Birbirine küçük, dar köprülerle bağlı 117 ada üzerine kurulu olan Venedik, 1600'lü yıllardan beri çılgın partilerin, karnavalların en büyük mekânı. Böylesi bir eğlence merkezi olması, o dönemde Venedik'i Avrupa'nın cazibe merkezlerinden biri haline getirmiş. İşte maske takma geleneği de bu zamanlardan başladı. Eğlenceye düşkün şehirde, fahişelik mesleği de cazip bir hale gelince, köprülerde müşteri arayan kadınlar, yerel halk tarafından tanınmamak için birbirine benzeyen ve hafif bir tebessüm taşıyan yaldızlı maskeler takmaya başlamışlardı. Bu dönemde maske, Venedik'in ve fahişeliğin sembolü haline geldi. Şehrin ileri gelenleri, maskelerin sayısını fark edince paniğe kapılıp maskeyi ve fahişeliği yasakladılar ancak yasa doğru düzgün uygulanamadı.
1800'lerde her 10 kadından 6'sı geceleri maske ile sokağa çıkıyordu.
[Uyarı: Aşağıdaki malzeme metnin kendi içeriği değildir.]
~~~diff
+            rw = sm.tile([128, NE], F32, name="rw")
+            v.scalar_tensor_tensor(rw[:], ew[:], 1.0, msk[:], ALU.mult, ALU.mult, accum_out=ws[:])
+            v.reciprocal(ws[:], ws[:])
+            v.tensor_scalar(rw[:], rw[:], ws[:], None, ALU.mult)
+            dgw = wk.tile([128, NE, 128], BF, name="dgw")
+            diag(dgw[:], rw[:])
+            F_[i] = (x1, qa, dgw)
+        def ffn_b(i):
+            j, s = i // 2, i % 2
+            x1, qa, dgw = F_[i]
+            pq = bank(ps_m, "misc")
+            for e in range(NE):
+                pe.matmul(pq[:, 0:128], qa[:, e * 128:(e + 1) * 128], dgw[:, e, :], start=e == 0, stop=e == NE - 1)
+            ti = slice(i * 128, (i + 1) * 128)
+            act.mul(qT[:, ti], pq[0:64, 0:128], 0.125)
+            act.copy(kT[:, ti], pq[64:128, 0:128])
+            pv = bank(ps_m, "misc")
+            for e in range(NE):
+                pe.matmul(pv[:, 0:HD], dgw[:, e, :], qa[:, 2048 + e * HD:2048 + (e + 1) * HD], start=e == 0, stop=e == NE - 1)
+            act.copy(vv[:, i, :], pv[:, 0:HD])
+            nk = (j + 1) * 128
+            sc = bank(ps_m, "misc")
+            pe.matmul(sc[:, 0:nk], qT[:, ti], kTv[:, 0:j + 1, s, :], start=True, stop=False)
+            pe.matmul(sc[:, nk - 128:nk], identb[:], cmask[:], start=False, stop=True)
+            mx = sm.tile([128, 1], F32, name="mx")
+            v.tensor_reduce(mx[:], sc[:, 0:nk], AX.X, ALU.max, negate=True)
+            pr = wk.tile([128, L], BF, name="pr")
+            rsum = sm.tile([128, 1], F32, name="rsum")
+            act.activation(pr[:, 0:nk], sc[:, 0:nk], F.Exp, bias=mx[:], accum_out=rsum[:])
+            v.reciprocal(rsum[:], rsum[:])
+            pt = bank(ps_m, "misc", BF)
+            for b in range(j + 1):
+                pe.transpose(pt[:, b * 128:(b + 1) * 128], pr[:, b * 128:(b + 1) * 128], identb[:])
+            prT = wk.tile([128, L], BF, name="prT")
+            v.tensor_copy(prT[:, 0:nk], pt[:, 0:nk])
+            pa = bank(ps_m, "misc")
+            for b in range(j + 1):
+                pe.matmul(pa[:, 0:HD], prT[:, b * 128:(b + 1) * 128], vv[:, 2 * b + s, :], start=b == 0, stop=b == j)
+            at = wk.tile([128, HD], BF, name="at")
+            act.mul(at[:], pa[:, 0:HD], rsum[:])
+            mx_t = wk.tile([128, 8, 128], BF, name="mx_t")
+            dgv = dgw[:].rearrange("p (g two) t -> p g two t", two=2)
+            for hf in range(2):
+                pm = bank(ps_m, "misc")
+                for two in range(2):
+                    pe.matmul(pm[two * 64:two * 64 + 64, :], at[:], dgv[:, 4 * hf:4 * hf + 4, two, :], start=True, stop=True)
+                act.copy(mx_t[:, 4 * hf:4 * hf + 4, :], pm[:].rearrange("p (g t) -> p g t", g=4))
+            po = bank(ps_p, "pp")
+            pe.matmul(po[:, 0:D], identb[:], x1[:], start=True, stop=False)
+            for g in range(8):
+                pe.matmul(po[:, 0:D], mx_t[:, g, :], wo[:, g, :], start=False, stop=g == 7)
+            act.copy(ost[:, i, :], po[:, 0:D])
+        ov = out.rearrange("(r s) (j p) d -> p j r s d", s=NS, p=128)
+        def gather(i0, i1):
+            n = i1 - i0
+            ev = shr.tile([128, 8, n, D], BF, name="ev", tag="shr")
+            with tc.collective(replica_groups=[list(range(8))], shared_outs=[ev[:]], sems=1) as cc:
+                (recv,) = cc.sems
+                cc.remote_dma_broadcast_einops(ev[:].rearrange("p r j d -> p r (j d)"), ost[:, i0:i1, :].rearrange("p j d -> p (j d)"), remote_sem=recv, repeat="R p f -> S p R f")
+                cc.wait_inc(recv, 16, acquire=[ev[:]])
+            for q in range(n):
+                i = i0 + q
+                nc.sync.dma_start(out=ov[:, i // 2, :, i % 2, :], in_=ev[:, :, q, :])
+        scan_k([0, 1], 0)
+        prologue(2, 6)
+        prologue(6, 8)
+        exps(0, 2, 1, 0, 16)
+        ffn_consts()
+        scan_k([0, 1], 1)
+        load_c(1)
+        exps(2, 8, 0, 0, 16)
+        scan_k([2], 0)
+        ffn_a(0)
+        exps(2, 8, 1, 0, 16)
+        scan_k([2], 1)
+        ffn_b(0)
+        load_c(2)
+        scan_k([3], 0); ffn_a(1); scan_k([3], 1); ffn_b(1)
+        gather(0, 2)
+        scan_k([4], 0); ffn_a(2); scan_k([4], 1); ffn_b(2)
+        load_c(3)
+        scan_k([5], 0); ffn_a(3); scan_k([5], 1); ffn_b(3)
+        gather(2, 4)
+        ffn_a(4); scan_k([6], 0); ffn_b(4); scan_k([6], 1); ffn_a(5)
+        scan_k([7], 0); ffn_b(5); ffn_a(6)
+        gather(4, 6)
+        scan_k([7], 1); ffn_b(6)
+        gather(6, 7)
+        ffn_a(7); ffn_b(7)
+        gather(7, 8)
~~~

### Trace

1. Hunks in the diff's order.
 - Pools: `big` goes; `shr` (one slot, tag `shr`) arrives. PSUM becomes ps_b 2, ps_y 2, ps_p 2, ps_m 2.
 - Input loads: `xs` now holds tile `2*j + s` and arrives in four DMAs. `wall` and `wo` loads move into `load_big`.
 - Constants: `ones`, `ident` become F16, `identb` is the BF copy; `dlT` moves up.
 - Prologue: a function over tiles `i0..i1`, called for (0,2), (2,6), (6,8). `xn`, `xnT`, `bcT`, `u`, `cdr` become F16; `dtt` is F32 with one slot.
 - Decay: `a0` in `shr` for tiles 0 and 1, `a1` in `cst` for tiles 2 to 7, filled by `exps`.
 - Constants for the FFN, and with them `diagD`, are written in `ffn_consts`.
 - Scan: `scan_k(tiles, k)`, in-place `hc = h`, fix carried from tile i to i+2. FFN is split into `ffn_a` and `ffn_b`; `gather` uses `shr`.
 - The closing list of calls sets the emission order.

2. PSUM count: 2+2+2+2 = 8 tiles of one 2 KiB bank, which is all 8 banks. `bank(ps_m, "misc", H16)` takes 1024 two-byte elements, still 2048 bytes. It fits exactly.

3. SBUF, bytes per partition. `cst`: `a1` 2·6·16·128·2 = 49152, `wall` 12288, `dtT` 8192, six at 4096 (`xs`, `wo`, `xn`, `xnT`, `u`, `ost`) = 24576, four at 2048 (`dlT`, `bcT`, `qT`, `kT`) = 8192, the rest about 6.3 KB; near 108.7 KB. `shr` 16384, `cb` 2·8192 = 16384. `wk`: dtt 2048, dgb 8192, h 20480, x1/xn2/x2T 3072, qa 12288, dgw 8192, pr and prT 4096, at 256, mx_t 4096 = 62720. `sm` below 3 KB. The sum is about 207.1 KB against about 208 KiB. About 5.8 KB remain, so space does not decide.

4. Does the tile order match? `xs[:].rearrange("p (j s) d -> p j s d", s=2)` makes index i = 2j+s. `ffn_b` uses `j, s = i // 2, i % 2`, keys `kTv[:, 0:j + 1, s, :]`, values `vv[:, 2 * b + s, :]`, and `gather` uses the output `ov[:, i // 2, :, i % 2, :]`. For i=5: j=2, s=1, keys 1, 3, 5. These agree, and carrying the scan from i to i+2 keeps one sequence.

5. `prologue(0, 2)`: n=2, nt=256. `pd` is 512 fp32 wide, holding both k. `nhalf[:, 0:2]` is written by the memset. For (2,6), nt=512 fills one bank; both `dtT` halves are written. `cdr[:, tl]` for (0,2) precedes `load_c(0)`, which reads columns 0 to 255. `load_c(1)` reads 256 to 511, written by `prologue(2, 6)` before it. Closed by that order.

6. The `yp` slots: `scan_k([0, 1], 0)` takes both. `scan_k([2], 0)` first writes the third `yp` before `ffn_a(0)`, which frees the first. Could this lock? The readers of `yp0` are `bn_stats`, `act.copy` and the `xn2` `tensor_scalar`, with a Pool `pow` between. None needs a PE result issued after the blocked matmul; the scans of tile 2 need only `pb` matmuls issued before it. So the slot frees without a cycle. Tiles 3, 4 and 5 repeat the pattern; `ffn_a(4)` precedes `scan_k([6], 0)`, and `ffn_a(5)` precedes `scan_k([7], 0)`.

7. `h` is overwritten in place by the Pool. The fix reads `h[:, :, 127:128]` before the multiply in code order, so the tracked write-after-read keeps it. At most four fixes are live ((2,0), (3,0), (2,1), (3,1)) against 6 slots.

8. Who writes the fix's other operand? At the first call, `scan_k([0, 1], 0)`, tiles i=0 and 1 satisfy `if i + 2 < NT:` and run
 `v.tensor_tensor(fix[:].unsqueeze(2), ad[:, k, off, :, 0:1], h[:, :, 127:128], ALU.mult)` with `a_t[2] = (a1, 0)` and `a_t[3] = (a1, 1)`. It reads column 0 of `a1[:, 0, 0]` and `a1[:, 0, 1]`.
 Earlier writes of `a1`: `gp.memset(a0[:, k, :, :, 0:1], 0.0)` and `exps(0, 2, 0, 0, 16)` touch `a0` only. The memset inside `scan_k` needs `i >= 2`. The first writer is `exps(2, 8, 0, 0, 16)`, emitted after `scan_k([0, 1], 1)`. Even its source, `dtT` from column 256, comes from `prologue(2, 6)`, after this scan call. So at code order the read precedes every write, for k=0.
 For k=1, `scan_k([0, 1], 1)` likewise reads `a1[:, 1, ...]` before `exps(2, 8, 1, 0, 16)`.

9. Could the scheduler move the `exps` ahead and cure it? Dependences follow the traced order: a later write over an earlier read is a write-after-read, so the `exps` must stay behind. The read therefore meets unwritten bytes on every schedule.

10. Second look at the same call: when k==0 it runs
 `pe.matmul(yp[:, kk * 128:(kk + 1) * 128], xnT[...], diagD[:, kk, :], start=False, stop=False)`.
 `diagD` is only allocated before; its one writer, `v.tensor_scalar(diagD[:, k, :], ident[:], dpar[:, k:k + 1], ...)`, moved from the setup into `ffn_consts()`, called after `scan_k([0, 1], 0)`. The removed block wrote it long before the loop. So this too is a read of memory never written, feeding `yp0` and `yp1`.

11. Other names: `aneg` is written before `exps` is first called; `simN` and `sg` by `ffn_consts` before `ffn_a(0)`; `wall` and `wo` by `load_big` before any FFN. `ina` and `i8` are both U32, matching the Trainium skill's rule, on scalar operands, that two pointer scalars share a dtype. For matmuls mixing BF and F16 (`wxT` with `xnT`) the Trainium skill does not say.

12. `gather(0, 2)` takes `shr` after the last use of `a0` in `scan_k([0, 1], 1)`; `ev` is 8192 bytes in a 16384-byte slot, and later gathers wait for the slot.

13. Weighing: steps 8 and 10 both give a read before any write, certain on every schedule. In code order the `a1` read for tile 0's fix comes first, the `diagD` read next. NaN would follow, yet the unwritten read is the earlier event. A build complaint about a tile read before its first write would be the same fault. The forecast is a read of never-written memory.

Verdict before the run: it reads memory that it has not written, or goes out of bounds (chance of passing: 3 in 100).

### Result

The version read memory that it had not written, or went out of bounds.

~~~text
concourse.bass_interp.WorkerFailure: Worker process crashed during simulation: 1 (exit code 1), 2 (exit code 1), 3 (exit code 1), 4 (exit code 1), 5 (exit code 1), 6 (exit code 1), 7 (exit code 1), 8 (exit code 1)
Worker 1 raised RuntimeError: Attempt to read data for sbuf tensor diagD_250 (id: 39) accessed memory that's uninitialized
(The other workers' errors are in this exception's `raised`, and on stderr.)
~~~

Bu durumdan ürken yöneticiler, maske takanlara kırbaç da dâhil olmak üzere çeşitli cezalar uygulamaya başladılar. Ardından yasa biraz yumuşadı ve bu kez dini olmayan festivallerde maske takılabileceği duyuruldu. İşte o günden bu yana eski bir pagan festivali olan Bahar Festivali, Venedik sokaklarında kutlanmaya devam ediyor.
Venedik, çatlaklarından sular sızan yosunlanmış yapıları ve 12. yüzyıldan kalma zarif balkonlu binaları ile büyüleyici bir şehir. Baharın kutlandığı dünyaca ünlü karnavala ev sahipliği yapan bu şehirde insanlar hazırlıklar için haftalarca çalışıyorlar. Nadide kumaşlardan kostümler dikiliyor ve yaldızlı maskeler hazırlanıyor. En yaygın olanı sadece gözleri kapatan tüylü maskeler.
Festival dini kökene dayanmamasına rağmen bir tapınma havasında geçiyor. Su kanallarında şehrin yansıması ile eğlence, bir haftalığına şeytanla anlaşmış gibi maskenin arkasına çekiliyor ve maske güvenli bir sığınak oluyor; dans salonları ağzına kadar doluyor.